Azure / azure-sdk-for-go

This repository is for active development of the Azure SDK for Go. For consumers of the SDK we recommend visiting our public developer docs at:
https://docs.microsoft.com/azure/developer/go/
MIT License
1.64k stars 844 forks source link

Azure Blob Storage CommitBlockList API is not idempotent. #23794

Open prince776 opened 1 day ago

prince776 commented 1 day ago

Bug Report

Azure Blob Storage (azblob)'s API: CommitBlockList is not idempotent. REST API Reference: https://learn.microsoft.com/en-us/rest/api/storageservices/put-block-list?tabs=microsoft-entra-id

The above documented API reference does not state that this is an idempotent API, but I think it should be. If it is intended to be, please consider the scenario mentioned below. If this is not a bug, please do recommend the suggested/correct usage.

What happened?

Storage Account Config:

  1. Versioning is enabled
  2. We are talking about Block blobs

Consider the following scenario:

  1. We stage a bunch of blocks using StageBlock
  2. We commit the Blob using CommitBlockList

In very rare scenarios, we've noticed this creates 2 versions for the blob.

What did you expect or want to happen?

We expect only 1 version because we've called it only once.

Analysis

We noticed that the 2 created versions' timestamps were 3 seconds. Which is same as the retry policy's first retry we provide the azblob client.

    p := azblob.NewPipeline(
        creds,
        azblob.PipelineOptions{
            Retry:     azblob.RetryOptions{
                Policy:        azblob.RetryPolicyExponential,
                MaxTries:      int32(5),
                RetryDelay:    3 * time.Second,
                MaxRetryDelay: 30 * time.Second,
                TryTimeout:    5 * time.Minute,
            },
            HTTPSender: newDefaultHTTPClientFactory(),
        },
    )
    container := azblob.NewContainerURL(*containerURI, p)

Which means this most probably happens in the following scenario:

  1. We send ComimitBlockList req
  2. Azure servers process it
  3. Azure servers fail to send the response OR Azure servers send the response but it doesn't reach us
  4. the retry happens
  5. retry causes creation of another blob version.

Generally, to avoid such scenarios, servers can ask for a requestID, and then not do anything if that request was completed, resulting in a no op. The API Ref: https://learn.microsoft.com/en-us/rest/api/storageservices/put-block-list?tabs=microsoft-entra-id mentions such an id x-ms-client-request-id but it seems it's being used only for metrics.

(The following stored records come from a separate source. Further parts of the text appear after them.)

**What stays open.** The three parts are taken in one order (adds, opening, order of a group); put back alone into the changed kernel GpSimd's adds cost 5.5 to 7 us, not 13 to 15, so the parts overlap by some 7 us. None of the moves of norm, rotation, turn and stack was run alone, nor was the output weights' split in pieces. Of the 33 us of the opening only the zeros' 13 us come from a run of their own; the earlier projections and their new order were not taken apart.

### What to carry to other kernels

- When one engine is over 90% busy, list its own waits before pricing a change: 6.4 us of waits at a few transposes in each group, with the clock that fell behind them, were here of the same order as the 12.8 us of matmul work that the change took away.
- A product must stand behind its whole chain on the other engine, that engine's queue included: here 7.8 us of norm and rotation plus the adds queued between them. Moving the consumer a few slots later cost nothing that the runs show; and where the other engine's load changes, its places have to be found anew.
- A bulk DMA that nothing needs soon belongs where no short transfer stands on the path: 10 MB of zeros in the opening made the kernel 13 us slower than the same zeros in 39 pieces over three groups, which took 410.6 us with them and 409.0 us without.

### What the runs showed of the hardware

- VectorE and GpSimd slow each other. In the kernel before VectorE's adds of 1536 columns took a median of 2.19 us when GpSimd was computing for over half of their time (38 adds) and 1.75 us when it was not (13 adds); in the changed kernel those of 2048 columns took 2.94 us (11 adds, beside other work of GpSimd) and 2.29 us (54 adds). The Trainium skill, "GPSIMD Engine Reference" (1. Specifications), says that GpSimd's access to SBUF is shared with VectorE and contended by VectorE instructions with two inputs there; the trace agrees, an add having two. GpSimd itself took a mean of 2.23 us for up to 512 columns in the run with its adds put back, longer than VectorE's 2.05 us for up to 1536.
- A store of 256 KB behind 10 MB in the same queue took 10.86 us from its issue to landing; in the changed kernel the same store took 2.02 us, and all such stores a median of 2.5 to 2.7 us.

This request ID is generated uniquely for each request (not retry) using NewUniqueRequestIDPolicyFactory Even if we had the same requestID, azure ends up creating a new version.

There's no way for client to to avoid this scenario, unless we add a blob existence check before the retry somehow. (Which will be very tedious, but i think we can do that by using the provided pipeline).

How to reproduce

Since simulating

  1. Azure servers fail to send the response OR Azure servers send the response but it doesn't reach us

will be very hard, you can just manually call the request twice, with same requestID. Image

Thanks!

github-actions[bot] commented 1 day ago

Thanks for the feedback! We are routing this to the appropriate team for follow-up. cc @xgithubtriage.